[Given records]

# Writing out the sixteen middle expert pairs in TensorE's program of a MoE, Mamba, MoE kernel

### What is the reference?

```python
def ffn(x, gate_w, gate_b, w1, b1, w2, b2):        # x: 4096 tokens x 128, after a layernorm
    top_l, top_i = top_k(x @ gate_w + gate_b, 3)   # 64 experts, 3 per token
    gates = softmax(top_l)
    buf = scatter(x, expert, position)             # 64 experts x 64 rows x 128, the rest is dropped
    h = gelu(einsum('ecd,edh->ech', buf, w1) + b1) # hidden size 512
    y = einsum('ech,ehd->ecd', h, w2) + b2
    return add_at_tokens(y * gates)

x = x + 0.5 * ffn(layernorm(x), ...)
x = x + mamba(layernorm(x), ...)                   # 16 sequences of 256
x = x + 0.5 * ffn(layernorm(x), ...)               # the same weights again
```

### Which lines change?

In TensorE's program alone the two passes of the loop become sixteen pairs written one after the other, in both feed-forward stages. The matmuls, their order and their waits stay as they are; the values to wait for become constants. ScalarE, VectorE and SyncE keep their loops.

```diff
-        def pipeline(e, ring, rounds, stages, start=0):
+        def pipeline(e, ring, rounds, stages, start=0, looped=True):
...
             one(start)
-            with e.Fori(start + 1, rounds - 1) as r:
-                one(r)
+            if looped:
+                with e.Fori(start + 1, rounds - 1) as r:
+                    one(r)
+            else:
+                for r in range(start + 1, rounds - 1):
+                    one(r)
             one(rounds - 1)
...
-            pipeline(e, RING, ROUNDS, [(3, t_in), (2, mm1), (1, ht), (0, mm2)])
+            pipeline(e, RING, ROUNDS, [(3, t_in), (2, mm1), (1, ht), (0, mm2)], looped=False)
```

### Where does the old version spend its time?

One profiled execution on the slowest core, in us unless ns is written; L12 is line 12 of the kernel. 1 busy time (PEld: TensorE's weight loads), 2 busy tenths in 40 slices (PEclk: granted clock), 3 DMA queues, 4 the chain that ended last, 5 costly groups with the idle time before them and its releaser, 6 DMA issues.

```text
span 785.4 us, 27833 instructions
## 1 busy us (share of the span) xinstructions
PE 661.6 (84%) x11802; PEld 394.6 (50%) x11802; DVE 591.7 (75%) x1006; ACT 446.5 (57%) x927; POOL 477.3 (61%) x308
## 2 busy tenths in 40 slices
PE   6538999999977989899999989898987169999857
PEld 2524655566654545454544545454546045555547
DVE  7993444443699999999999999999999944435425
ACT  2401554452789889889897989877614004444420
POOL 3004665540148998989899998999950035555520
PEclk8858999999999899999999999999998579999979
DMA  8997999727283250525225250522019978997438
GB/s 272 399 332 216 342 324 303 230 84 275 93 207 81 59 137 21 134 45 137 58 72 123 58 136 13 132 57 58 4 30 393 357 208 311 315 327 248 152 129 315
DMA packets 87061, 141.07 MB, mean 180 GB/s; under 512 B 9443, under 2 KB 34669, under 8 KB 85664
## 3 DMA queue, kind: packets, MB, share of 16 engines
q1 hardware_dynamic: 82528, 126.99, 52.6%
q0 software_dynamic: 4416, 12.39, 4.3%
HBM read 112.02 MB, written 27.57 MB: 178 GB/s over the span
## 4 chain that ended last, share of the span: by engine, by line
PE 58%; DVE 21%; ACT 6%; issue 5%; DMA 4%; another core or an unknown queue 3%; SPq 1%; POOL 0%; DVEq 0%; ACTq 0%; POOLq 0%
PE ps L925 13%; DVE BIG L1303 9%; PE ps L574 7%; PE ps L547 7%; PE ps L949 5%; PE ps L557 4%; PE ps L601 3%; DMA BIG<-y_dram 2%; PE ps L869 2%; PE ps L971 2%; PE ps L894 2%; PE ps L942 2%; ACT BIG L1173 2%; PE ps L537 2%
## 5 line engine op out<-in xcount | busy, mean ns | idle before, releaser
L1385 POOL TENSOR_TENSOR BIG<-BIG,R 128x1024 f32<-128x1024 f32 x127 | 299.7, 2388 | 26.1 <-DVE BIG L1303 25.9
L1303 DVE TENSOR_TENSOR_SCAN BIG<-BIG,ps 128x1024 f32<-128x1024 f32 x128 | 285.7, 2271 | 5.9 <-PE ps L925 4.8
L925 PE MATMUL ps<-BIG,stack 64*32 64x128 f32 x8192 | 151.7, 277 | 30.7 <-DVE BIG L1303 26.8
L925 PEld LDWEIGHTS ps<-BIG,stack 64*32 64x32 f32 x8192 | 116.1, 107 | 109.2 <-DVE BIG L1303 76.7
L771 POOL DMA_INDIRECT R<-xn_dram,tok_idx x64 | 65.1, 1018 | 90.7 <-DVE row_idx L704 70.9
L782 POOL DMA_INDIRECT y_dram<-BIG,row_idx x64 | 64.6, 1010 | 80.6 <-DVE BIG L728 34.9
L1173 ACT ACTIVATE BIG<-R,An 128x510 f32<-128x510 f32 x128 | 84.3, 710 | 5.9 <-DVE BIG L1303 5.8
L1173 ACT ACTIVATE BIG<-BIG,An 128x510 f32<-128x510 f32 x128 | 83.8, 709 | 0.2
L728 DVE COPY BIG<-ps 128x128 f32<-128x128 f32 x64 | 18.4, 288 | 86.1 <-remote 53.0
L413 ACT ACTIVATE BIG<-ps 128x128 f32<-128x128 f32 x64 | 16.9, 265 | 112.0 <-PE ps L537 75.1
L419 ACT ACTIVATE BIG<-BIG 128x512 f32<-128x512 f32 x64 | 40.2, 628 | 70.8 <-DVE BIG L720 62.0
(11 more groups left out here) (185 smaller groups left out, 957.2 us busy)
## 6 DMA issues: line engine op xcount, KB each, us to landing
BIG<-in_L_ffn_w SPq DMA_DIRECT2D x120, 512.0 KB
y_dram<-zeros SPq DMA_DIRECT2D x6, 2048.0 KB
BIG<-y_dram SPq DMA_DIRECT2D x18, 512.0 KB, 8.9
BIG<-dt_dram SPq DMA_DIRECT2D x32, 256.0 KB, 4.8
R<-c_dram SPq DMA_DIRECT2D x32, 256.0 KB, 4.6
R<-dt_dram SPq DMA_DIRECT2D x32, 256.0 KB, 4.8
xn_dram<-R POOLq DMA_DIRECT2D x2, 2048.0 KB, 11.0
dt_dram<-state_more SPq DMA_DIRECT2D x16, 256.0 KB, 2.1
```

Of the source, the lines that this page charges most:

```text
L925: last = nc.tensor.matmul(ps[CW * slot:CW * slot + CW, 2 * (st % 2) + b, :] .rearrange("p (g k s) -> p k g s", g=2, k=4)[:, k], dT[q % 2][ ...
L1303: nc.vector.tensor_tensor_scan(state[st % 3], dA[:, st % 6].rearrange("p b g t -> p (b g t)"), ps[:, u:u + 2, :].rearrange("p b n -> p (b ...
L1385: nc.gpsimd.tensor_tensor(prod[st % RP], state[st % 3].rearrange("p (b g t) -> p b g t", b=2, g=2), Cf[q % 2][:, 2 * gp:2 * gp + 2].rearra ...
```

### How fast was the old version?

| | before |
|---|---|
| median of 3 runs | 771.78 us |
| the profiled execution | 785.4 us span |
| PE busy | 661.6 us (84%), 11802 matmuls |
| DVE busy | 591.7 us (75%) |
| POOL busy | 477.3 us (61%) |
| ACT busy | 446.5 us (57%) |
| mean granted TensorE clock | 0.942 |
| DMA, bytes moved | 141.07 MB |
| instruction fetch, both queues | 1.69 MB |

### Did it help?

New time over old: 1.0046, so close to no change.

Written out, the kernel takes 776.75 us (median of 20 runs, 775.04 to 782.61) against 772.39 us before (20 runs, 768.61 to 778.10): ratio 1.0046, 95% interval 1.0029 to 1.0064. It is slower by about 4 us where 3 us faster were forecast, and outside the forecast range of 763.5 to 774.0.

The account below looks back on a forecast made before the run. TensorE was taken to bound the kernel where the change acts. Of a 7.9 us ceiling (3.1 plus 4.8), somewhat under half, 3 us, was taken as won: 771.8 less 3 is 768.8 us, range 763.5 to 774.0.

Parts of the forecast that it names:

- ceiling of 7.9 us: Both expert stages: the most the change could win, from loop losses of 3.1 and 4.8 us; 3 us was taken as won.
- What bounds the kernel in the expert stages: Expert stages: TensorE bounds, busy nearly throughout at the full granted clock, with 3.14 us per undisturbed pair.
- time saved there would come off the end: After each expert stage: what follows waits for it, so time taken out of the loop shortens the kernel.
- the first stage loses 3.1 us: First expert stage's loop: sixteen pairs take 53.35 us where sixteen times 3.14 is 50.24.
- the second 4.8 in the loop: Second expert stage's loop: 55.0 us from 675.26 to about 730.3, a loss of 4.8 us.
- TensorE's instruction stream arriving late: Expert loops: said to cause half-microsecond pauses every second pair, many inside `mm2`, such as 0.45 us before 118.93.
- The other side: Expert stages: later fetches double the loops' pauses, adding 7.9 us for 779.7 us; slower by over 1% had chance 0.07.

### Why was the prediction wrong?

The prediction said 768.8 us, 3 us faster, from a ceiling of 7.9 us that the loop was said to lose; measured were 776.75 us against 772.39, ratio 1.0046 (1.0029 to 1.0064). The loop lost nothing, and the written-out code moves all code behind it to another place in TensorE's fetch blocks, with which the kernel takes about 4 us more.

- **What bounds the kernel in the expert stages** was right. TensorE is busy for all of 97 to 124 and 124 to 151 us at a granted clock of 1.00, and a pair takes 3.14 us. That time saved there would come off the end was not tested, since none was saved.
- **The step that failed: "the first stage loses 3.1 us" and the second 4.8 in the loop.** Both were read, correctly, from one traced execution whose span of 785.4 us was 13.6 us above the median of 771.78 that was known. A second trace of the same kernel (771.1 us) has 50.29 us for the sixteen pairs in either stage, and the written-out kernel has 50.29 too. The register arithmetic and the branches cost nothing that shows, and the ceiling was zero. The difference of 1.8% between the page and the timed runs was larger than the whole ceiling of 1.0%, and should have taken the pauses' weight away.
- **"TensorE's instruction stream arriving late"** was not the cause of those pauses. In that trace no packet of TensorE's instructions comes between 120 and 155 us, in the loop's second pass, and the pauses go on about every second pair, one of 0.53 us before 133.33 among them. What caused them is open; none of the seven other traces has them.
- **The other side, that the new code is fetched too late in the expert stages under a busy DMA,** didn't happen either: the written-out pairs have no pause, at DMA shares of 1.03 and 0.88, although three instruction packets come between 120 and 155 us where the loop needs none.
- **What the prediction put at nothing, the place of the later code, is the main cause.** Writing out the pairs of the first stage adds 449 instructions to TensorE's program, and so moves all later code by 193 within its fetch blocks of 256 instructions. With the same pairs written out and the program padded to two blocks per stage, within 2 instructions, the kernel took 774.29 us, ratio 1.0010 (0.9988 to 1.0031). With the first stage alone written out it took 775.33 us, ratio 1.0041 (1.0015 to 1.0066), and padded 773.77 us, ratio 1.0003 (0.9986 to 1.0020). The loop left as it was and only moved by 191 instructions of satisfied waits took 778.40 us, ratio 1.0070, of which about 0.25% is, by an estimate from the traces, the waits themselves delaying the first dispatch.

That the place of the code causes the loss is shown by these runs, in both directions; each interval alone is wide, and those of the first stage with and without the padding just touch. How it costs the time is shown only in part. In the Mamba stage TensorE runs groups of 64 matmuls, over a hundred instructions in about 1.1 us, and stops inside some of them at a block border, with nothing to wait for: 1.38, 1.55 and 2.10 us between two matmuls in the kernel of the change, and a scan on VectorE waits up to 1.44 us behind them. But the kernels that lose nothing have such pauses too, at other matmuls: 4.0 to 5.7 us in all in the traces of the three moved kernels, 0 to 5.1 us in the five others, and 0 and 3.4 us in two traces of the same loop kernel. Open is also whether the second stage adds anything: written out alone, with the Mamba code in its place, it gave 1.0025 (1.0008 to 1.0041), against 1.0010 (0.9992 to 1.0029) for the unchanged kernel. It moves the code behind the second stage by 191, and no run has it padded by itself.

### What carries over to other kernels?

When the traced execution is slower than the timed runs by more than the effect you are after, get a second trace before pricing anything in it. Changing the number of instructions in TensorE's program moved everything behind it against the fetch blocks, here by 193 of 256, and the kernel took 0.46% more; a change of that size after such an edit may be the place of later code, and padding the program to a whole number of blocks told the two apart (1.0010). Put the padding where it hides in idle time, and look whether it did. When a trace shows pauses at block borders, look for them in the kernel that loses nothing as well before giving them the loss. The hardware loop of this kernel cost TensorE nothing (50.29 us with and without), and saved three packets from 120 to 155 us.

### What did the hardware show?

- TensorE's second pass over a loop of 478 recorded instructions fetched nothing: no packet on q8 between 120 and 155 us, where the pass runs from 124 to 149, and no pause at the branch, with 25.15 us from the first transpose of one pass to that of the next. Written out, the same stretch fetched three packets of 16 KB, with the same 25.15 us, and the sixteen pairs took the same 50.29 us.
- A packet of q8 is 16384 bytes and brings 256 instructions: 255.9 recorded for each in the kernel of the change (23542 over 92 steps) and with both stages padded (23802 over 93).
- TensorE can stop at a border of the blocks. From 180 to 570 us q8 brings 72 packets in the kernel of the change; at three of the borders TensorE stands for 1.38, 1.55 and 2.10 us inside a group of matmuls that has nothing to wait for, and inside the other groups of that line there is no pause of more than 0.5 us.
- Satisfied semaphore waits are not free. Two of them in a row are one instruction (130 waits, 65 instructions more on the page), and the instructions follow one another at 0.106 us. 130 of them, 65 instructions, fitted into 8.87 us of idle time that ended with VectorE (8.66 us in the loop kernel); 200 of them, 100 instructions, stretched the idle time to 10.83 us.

--

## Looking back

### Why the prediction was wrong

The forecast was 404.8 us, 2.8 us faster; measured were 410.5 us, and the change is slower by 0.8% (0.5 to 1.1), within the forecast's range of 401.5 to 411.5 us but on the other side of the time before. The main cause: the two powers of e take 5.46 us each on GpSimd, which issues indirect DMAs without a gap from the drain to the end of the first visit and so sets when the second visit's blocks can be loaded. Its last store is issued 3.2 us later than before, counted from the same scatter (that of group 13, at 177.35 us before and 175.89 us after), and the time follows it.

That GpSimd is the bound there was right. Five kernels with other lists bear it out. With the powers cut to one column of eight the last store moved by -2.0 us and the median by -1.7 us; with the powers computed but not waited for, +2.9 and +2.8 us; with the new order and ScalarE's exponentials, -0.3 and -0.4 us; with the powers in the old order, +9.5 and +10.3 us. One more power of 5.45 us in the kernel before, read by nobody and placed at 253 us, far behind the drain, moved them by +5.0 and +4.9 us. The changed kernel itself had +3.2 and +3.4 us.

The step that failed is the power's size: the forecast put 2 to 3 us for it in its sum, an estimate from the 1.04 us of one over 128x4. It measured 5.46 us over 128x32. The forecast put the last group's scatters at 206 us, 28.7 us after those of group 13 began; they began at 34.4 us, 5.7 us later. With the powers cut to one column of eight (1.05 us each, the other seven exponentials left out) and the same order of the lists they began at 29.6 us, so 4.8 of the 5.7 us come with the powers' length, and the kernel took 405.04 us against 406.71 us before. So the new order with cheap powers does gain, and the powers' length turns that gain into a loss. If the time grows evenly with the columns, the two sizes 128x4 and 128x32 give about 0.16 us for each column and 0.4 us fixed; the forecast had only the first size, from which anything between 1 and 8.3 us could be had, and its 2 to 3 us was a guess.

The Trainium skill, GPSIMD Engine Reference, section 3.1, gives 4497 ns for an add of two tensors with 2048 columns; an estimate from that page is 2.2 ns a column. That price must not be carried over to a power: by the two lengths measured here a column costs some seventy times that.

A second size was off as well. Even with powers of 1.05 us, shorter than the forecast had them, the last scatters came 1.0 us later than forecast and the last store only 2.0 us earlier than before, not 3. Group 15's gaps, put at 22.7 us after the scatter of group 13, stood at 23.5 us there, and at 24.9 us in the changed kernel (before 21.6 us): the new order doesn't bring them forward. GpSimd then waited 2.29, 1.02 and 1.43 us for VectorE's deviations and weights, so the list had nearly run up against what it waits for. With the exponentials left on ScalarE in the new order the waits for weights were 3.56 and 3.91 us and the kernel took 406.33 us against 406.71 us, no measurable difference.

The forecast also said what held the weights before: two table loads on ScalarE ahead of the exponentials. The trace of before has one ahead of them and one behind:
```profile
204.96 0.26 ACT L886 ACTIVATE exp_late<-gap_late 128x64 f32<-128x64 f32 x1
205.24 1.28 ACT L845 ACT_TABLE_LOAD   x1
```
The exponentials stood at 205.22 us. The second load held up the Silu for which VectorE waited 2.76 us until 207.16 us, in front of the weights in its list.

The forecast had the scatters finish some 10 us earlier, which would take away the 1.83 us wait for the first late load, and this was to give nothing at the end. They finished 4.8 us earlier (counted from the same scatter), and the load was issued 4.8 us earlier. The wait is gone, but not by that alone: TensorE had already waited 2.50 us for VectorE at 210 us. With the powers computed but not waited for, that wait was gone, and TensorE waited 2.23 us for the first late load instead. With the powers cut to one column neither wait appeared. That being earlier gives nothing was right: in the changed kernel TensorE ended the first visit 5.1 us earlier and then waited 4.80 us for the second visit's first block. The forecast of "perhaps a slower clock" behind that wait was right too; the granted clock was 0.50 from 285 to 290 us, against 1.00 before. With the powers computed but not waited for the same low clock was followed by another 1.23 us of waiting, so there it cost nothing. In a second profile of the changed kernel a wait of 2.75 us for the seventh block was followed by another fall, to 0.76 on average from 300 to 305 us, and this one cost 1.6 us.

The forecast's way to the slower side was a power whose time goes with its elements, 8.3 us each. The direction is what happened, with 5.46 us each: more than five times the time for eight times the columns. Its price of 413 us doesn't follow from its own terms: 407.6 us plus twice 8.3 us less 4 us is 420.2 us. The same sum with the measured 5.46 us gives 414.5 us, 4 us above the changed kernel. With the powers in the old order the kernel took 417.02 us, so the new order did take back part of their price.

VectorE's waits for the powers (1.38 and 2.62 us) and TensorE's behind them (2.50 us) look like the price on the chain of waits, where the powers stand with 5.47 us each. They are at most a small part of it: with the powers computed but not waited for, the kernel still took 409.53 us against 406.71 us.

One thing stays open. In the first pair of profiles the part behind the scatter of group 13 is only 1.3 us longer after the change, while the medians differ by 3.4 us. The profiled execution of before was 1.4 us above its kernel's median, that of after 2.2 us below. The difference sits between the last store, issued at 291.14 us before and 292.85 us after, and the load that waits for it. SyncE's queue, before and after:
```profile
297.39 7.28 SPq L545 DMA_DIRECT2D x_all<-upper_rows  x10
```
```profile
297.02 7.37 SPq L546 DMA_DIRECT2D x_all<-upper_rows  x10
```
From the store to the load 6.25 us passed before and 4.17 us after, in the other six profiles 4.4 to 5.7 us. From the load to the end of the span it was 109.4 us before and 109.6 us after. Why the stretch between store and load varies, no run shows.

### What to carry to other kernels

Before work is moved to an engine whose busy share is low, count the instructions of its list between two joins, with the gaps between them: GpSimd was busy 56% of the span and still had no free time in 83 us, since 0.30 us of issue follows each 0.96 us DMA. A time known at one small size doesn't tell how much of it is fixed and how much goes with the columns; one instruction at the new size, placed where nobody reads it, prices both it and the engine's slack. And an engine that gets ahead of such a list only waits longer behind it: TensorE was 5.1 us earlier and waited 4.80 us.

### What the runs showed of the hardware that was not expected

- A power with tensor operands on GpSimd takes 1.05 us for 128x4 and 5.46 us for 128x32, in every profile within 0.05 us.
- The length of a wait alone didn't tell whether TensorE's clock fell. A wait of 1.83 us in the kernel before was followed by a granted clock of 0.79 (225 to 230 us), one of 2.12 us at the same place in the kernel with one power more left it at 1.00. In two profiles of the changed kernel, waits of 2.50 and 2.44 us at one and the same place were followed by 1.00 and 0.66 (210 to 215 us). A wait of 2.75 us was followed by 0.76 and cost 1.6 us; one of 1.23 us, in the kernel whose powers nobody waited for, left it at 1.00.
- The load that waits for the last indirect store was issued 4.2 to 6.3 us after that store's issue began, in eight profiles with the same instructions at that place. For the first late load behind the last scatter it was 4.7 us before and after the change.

[Directions]
All lines with the word "gates" should be copied from the material above.

[Answer section]
    gates = softmax(top_l)
    return add_at_tokens(y * gates)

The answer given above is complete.